Yeah, it can also be higher. Or lower. Or bad PRNG can give the same number every time. Flipping a biased coin can also produce bad randomness. I'm not going to mention every edge case in my comment ;-)
Computers are trying not to produce results different from fair coin flips.
Those lines are showing up because the old algorithm can't produce all possible values in the 0-1 range. 32 bits of internal state simply aren't enough for that.
The problem is highlighted by the images in this article:
This kind of stuff seems scary to me. One JavaScript engine decides to use this algorithm, another that. This type of change could lead to higher potential of bugs and unexpected behaviour, the average developer just can't figure out when say, using Firefox or Chrome for testing.
When algorithms are getting tinkered with behind the scenes, this leads me to believe there's still way too much churn in the JS space.

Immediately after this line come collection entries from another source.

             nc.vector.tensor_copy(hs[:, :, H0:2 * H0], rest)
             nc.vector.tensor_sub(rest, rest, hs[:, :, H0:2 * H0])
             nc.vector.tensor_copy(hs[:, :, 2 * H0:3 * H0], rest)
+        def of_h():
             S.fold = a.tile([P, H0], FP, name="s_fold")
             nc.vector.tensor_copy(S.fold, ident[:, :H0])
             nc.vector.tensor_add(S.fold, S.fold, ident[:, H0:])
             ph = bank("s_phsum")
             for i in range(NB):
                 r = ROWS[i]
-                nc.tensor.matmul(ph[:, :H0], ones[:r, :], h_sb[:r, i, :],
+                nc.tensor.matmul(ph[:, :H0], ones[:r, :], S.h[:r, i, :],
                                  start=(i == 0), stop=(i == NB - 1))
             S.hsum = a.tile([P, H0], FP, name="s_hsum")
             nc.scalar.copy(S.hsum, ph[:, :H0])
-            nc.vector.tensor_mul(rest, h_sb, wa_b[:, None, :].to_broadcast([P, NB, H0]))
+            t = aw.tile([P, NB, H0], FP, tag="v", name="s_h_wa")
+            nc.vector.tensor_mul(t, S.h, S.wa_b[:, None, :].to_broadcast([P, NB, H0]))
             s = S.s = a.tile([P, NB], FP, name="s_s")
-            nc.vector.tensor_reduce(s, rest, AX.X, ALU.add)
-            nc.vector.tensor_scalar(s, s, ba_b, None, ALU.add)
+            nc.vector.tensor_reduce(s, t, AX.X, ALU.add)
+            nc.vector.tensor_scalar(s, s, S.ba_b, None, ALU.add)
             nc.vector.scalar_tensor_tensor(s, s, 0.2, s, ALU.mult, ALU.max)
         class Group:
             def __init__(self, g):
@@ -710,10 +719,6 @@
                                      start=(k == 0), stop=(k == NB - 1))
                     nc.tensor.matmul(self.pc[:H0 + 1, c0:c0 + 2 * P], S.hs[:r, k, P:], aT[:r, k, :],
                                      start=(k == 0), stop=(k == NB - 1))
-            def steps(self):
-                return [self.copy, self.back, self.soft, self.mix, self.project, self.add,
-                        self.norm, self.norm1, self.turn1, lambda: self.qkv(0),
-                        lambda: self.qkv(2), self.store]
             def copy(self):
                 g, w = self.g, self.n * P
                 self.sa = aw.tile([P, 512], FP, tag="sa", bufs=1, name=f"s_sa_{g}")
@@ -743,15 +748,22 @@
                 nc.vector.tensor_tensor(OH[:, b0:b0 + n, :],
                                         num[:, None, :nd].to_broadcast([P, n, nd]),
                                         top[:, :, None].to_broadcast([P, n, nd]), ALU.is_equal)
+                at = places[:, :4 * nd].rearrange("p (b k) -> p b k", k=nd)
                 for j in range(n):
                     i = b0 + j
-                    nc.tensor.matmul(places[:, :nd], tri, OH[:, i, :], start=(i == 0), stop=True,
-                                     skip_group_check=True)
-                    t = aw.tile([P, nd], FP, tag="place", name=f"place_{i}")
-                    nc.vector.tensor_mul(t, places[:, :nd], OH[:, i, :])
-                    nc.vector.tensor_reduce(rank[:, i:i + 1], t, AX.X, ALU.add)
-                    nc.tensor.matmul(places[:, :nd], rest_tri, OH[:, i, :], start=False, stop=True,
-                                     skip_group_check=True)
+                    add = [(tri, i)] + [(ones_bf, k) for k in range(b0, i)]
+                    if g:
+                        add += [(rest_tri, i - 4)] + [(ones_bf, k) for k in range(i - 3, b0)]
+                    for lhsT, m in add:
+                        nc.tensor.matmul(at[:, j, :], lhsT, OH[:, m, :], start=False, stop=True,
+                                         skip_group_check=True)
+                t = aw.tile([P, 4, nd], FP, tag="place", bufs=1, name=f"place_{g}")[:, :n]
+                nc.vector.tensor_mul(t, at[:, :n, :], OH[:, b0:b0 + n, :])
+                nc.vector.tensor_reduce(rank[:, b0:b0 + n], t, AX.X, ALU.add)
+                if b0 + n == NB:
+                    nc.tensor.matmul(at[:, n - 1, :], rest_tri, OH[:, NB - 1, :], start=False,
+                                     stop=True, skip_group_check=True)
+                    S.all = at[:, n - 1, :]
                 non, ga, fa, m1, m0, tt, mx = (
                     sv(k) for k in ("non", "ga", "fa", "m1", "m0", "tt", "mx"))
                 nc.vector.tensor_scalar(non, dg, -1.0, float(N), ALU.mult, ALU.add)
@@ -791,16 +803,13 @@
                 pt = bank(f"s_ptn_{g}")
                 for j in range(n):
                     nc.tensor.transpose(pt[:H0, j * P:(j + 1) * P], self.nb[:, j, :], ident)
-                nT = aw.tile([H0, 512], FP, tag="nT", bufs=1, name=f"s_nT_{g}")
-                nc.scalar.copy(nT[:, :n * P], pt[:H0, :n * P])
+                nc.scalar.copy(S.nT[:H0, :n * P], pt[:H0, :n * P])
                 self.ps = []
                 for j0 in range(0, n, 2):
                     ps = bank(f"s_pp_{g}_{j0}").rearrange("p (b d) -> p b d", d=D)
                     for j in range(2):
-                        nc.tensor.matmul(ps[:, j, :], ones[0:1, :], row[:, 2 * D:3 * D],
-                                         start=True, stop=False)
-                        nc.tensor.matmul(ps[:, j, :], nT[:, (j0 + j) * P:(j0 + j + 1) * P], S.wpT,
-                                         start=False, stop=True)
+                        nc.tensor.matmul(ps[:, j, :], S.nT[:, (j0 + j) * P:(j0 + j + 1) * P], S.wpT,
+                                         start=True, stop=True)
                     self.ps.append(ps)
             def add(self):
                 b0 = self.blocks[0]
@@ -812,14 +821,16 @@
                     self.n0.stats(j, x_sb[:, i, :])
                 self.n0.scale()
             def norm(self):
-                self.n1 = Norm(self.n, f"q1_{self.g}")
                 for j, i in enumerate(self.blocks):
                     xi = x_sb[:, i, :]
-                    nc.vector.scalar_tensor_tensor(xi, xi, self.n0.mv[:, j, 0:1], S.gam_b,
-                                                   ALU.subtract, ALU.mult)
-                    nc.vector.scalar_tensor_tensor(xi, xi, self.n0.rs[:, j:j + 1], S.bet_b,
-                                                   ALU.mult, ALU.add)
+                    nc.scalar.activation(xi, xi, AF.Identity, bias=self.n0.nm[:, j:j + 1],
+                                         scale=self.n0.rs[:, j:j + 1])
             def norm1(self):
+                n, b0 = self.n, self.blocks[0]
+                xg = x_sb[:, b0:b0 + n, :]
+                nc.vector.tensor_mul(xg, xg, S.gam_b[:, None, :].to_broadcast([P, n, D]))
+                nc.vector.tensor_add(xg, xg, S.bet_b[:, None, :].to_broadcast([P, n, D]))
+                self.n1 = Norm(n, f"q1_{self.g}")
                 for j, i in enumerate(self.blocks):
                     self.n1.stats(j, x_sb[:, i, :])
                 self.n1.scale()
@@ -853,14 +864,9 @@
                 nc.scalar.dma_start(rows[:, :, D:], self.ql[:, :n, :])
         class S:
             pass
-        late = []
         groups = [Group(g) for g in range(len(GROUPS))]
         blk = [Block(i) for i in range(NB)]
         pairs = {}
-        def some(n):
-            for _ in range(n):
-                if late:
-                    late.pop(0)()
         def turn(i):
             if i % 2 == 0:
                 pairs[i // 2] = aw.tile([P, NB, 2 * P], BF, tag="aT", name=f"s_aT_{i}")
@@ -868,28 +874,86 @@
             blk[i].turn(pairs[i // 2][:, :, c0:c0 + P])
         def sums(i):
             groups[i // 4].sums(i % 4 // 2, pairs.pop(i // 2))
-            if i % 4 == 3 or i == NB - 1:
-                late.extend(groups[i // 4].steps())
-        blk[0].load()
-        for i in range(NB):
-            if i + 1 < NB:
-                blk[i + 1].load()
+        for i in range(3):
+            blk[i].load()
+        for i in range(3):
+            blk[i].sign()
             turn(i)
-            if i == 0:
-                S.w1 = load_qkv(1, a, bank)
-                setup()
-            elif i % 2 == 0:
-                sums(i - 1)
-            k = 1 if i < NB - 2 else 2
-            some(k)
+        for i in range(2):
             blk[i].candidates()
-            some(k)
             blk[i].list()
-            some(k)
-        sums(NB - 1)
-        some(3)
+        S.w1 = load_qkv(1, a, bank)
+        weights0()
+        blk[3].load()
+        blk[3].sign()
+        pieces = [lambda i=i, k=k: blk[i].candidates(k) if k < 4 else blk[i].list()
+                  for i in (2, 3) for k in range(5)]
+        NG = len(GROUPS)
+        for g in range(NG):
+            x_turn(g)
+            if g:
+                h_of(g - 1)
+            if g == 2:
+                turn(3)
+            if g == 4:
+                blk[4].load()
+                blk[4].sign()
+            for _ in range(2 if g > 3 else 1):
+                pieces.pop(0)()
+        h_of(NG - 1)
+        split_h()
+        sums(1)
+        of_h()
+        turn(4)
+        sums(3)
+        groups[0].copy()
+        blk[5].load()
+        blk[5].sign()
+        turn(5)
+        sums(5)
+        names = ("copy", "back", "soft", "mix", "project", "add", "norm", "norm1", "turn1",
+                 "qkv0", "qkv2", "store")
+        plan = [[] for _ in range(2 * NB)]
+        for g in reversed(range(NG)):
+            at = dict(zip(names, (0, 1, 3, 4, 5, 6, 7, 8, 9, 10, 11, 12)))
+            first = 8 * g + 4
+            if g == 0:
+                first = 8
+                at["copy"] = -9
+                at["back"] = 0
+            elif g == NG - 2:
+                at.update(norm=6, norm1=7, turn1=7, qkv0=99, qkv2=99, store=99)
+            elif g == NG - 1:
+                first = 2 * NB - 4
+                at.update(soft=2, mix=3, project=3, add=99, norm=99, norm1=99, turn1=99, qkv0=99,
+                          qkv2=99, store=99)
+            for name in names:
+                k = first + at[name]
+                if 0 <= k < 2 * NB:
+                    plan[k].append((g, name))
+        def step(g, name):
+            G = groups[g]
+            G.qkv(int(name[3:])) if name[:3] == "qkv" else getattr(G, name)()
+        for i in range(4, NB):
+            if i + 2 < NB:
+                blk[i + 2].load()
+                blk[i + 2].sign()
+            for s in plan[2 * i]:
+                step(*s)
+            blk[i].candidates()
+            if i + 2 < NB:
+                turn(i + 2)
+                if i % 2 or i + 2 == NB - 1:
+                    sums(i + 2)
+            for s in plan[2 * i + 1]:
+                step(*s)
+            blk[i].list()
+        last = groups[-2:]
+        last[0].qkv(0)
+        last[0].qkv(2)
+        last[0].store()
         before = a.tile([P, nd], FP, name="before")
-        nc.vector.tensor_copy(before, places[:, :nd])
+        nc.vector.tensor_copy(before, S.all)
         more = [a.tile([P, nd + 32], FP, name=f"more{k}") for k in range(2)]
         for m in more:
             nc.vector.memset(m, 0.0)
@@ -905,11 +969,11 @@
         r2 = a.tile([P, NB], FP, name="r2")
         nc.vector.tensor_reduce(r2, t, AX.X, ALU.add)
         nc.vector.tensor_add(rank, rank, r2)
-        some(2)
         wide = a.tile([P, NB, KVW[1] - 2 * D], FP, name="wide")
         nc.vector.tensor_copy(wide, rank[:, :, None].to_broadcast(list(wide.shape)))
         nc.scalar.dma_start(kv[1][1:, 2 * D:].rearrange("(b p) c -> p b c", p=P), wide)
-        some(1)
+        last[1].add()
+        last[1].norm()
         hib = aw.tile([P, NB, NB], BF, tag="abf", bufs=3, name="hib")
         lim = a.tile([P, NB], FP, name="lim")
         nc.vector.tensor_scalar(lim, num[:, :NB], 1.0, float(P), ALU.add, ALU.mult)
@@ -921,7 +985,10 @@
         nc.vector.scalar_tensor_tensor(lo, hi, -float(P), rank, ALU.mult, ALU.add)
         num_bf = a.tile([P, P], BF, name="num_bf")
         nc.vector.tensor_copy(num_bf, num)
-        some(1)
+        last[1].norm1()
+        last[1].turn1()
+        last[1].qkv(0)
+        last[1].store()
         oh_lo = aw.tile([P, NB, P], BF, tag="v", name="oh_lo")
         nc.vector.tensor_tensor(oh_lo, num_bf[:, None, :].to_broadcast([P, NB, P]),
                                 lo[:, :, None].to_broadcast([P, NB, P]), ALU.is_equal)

There are applications in creative coding and gaming where it's critical to have a reproducible random sequence that gives the same results on all platforms.
Edit Yes, I know obviously the intent was to refer to a pseudorandom sequence, but that’s not what was said. It’s also not what Math.random promises. It promises random-seeming output, nothing more, nothing less. It did not promise a cross-platform, reliably reproducible stream of pseudorandom numbers, and it would be in error to abuse a black-box "random" API by considering it to be a fully specified pseudorandom stream.
rand(3) isn't really the OS's concern, it's part of POSIX and the C standard which don't indeed, but could. Java specifies exactly how java.util.Random should be implemented (LCG from TAOCP with a 48 bit seed), which on the one hand means its well-understood and stable across machines, and on the other hand means it's kinda crap and can't ever be upgraded.
Yep and with the new SplittableRandom they seem to have opted for a more subjective definition with a guaranteed minimum cycle length and passing marks on Diehard. Seems like a happy middle ground.
Quoting Donald Knuth / The Art of Computer Programming:
> “Many random number generators in use today are not very good. There is a tendency for people to avoid learning anything about such subroutines; quite often we find that some old method that is comparatively unsatisfactory has blindly been passed down from one programmer to another, and today’s users have no understanding of its limitations.”